## ASSIGNED TASK
Type out the data again. Keep every line exactly the same.

(ENTRIES SHOWN begins)

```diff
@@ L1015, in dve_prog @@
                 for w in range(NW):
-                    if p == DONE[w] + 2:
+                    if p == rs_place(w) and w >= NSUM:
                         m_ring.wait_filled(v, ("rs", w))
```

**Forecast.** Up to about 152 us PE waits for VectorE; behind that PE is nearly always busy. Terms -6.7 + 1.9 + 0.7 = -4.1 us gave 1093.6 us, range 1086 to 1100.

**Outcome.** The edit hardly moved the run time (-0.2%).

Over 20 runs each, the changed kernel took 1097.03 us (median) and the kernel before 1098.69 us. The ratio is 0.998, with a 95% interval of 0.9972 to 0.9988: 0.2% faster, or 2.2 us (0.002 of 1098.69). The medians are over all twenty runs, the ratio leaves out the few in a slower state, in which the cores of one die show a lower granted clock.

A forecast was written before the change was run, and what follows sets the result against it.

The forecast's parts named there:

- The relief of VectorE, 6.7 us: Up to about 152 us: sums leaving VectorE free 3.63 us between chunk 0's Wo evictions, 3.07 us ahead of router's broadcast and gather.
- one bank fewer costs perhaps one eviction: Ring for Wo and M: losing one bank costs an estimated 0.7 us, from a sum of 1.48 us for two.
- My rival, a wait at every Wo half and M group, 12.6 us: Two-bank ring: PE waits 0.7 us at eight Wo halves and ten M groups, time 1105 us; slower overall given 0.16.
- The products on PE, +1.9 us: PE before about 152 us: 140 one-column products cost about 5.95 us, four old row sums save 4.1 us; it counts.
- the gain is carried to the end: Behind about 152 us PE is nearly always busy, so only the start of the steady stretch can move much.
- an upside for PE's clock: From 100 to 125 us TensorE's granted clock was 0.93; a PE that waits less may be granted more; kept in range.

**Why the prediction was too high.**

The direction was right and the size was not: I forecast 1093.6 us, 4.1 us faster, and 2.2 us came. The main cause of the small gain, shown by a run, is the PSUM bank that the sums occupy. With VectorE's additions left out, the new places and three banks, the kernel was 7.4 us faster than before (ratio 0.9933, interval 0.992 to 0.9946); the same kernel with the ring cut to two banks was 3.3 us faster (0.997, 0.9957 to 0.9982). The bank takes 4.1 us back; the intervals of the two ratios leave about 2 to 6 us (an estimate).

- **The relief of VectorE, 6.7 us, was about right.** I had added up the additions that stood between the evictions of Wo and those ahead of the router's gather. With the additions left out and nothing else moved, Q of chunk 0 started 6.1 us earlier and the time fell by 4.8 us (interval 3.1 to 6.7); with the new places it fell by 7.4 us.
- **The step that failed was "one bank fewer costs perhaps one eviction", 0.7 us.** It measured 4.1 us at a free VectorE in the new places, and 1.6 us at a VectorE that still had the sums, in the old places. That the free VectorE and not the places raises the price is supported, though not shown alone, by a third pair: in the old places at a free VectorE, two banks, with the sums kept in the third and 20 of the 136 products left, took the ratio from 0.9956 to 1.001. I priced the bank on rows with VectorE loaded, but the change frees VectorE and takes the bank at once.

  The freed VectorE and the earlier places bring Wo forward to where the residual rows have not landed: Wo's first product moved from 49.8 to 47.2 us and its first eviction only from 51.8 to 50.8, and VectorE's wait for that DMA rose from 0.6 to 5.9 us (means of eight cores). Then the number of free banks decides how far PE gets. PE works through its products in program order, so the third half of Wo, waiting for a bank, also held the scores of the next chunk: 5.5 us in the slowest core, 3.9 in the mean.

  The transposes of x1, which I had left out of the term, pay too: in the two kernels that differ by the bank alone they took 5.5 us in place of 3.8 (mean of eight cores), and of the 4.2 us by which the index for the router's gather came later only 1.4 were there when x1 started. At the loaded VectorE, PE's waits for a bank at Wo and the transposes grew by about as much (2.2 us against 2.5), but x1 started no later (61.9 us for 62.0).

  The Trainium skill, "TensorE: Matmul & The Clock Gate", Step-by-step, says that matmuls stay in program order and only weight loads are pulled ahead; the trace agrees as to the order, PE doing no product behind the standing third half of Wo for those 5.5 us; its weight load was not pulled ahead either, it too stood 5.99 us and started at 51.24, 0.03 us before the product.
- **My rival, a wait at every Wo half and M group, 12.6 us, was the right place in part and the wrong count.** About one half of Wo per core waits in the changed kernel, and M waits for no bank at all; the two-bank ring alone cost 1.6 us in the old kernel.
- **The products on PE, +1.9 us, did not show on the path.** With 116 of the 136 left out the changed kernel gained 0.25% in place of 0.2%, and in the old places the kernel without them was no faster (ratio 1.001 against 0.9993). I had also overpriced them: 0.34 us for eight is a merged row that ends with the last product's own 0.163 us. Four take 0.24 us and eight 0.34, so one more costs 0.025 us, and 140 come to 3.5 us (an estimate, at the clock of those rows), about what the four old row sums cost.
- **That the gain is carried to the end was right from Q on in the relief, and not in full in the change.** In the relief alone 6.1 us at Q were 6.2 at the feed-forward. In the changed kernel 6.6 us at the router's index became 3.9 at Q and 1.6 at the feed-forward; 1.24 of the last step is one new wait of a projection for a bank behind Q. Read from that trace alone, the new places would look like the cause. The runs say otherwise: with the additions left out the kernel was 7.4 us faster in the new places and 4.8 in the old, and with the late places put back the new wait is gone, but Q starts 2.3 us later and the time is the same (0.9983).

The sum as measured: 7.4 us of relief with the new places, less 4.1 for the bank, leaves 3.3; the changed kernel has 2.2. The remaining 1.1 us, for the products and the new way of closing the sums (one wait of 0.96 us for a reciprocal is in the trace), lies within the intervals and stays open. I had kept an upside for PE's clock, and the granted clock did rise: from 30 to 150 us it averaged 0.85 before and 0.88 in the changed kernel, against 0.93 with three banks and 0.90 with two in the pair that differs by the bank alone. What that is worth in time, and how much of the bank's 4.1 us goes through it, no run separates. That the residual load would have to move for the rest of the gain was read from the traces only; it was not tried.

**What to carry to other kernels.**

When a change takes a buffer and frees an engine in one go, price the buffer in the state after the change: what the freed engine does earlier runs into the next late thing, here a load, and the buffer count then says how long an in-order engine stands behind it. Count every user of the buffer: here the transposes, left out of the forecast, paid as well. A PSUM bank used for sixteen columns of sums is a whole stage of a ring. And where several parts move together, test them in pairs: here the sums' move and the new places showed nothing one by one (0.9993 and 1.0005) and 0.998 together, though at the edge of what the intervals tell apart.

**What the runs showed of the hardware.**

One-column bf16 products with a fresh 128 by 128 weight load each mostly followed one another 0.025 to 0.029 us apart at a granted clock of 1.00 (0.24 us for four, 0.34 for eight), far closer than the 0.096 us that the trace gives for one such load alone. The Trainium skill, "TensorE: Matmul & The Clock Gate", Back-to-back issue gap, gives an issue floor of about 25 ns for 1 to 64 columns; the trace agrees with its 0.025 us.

(ENTRIES SHOWN ends)

## RESULT BELOW
```diff
@@ L1015, in dve_prog @@
                 for w in range(NW):
-                    if p == DONE[w] + 2:
+                    if p == rs_place(w) and w >= NSUM:
                         m_ring.wait_filled(v, ("rs", w))
```

**Forecast.** Up to about 152 us PE waits for VectorE; behind that PE is nearly always busy. Terms -6.7 + 1.9 + 0.7 = -4.1 us gave 1093.6 us, range 1086 to 1100.

**Outcome.** The edit hardly moved the run time (-0.2%).

Over 20 runs each, the changed kernel took 1097.03 us (median) and the kernel before 1098.69 us. The ratio is 0.998, with a 95% interval of 0.9972 to 0.9988: 0.2% faster, or 2.2 us (0.002 of 1098.69). The medians are over all twenty runs, the ratio leaves out the few in a slower state, in which the cores of one die show a lower granted clock.

A forecast was written before the change was run, and what follows sets the result against it.

The forecast's parts named there:

- The relief of VectorE, 6.7 us: Up to about 152 us: sums leaving VectorE free 3.63 us between chunk 0's Wo evictions, 3.07 us ahead of router's broadcast and gather.
- one bank fewer costs perhaps one eviction: Ring for Wo and M: losing one bank costs an estimated 0.7 us, from a sum of 1.48 us for two.
- My rival, a wait at every Wo half and M group, 12.6 us: Two-bank ring: PE waits 0.7 us at eight Wo halves and ten M groups, time 1105 us; slower overall given 0.16.
- The products on PE, +1.9 us: PE before about 152 us: 140 one-column products cost about 5.95 us, four old row sums save 4.1 us; it counts.
- the gain is carried to the end: Behind about 152 us PE is nearly always busy, so only the start of the steady stretch can move much.
- an upside for PE's clock: From 100 to 125 us TensorE's granted clock was 0.93; a PE that waits less may be granted more; kept in range.

**Why the prediction was too high.**

The direction was right and the size was not: I forecast 1093.6 us, 4.1 us faster, and 2.2 us came. The main cause of the small gain, shown by a run, is the PSUM bank that the sums occupy. With VectorE's additions left out, the new places and three banks, the kernel was 7.4 us faster than before (ratio 0.9933, interval 0.992 to 0.9946); the same kernel with the ring cut to two banks was 3.3 us faster (0.997, 0.9957 to 0.9982). The bank takes 4.1 us back; the intervals of the two ratios leave about 2 to 6 us (an estimate).

- **The relief of VectorE, 6.7 us, was about right.** I had added up the additions that stood between the evictions of Wo and those ahead of the router's gather. With the additions left out and nothing else moved, Q of chunk 0 started 6.1 us earlier and the time fell by 4.8 us (interval 3.1 to 6.7); with the new places it fell by 7.4 us.
- **The step that failed was "one bank fewer costs perhaps one eviction", 0.7 us.** It measured 4.1 us at a free VectorE in the new places, and 1.6 us at a VectorE that still had the sums, in the old places. That the free VectorE and not the places raises the price is supported, though not shown alone, by a third pair: in the old places at a free VectorE, two banks, with the sums kept in the third and 20 of the 136 products left, took the ratio from 0.9956 to 1.001. I priced the bank on rows with VectorE loaded, but the change frees VectorE and takes the bank at once.

  The freed VectorE and the earlier places bring Wo forward to where the residual rows have not landed: Wo's first product moved from 49.8 to 47.2 us and its first eviction only from 51.8 to 50.8, and VectorE's wait for that DMA rose from 0.6 to 5.9 us (means of eight cores). Then the number of free banks decides how far PE gets. PE works through its products in program order, so the third half of Wo, waiting for a bank, also held the scores of the next chunk: 5.5 us in the slowest core, 3.9 in the mean.

  The transposes of x1, which I had left out of the term, pay too: in the two kernels that differ by the bank alone they took 5.5 us in place of 3.8 (mean of eight cores), and of the 4.2 us by which the index for the router's gather came later only 1.4 were there when x1 started. At the loaded VectorE, PE's waits for a bank at Wo and the transposes grew by about as much (2.2 us against 2.5), but x1 started no later (61.9 us for 62.0).

  The Trainium skill, "TensorE: Matmul & The Clock Gate", Step-by-step, says that matmuls stay in program order and only weight loads are pulled ahead; the trace agrees as to the order, PE doing no product behind the standing third half of Wo for those 5.5 us; its weight load was not pulled ahead either, it too stood 5.99 us and started at 51.24, 0.03 us before the product.
- **My rival, a wait at every Wo half and M group, 12.6 us, was the right place in part and the wrong count.** About one half of Wo per core waits in the changed kernel, and M waits for no bank at all; the two-bank ring alone cost 1.6 us in the old kernel.
- **The products on PE, +1.9 us, did not show on the path.** With 116 of the 136 left out the changed kernel gained 0.25% in place of 0.2%, and in the old places the kernel without them was no faster (ratio 1.001 against 0.9993). I had also overpriced them: 0.34 us for eight is a merged row that ends with the last product's own 0.163 us. Four take 0.24 us and eight 0.34, so one more costs 0.025 us, and 140 come to 3.5 us (an estimate, at the clock of those rows), about what the four old row sums cost.
- **That the gain is carried to the end was right from Q on in the relief, and not in full in the change.** In the relief alone 6.1 us at Q were 6.2 at the feed-forward. In the changed kernel 6.6 us at the router's index became 3.9 at Q and 1.6 at the feed-forward; 1.24 of the last step is one new wait of a projection for a bank behind Q. Read from that trace alone, the new places would look like the cause. The runs say otherwise: with the additions left out the kernel was 7.4 us faster in the new places and 4.8 in the old, and with the late places put back the new wait is gone, but Q starts 2.3 us later and the time is the same (0.9983).

The sum as measured: 7.4 us of relief with the new places, less 4.1 for the bank, leaves 3.3; the changed kernel has 2.2. The remaining 1.1 us, for the products and the new way of closing the sums (one wait of 0.96 us for a reciprocal is in the trace), lies within the intervals and stays open. I had kept an upside for PE's clock, and the granted clock did rise: from 30 to 150 us it averaged 0.85 before and 0.88 in the changed kernel, against 0.93 with three banks and 0.90 with two in the pair that differs by the bank alone. What that is worth in time, and how much of the bank's 4.1 us goes through it, no run separates. That the residual load would have to move for the rest of the gain was read from the traces only; it was not tried.

**What to carry to other kernels.**

When a change takes a buffer and frees an engine in one go, price the buffer in the state after the change: what the freed engine does earlier runs into the next late thing, here a load, and the buffer count then says how long an in-order engine stands behind it. Count every user of the buffer: here the transposes, left out of the forecast, paid as well. A PSUM bank used for sixteen columns of sums is a whole stage of a ring. And where several parts move together, test them in pairs: here the sums' move and the new places showed nothing one by one (0.9993 and 1.0005) and 0.998 together, though at the edge of what the intervals tell apart.

**What the runs showed of the hardware.**

One-column bf16 products with a fresh 128 by 128 weight load each mostly followed one another 0.025 to 0.029 us apart at a granted clock of 1.00 (0.24 us for four, 0.34 for eight), far closer than the 0.096 us that the trace gives for one such load alone. The Trainium skill, "TensorE: Matmul & The Clock Gate", Back-to-back issue gap, gives an issue floor of about 25 ns for 1 to 64 columns; the trace agrees with its 0.025 us.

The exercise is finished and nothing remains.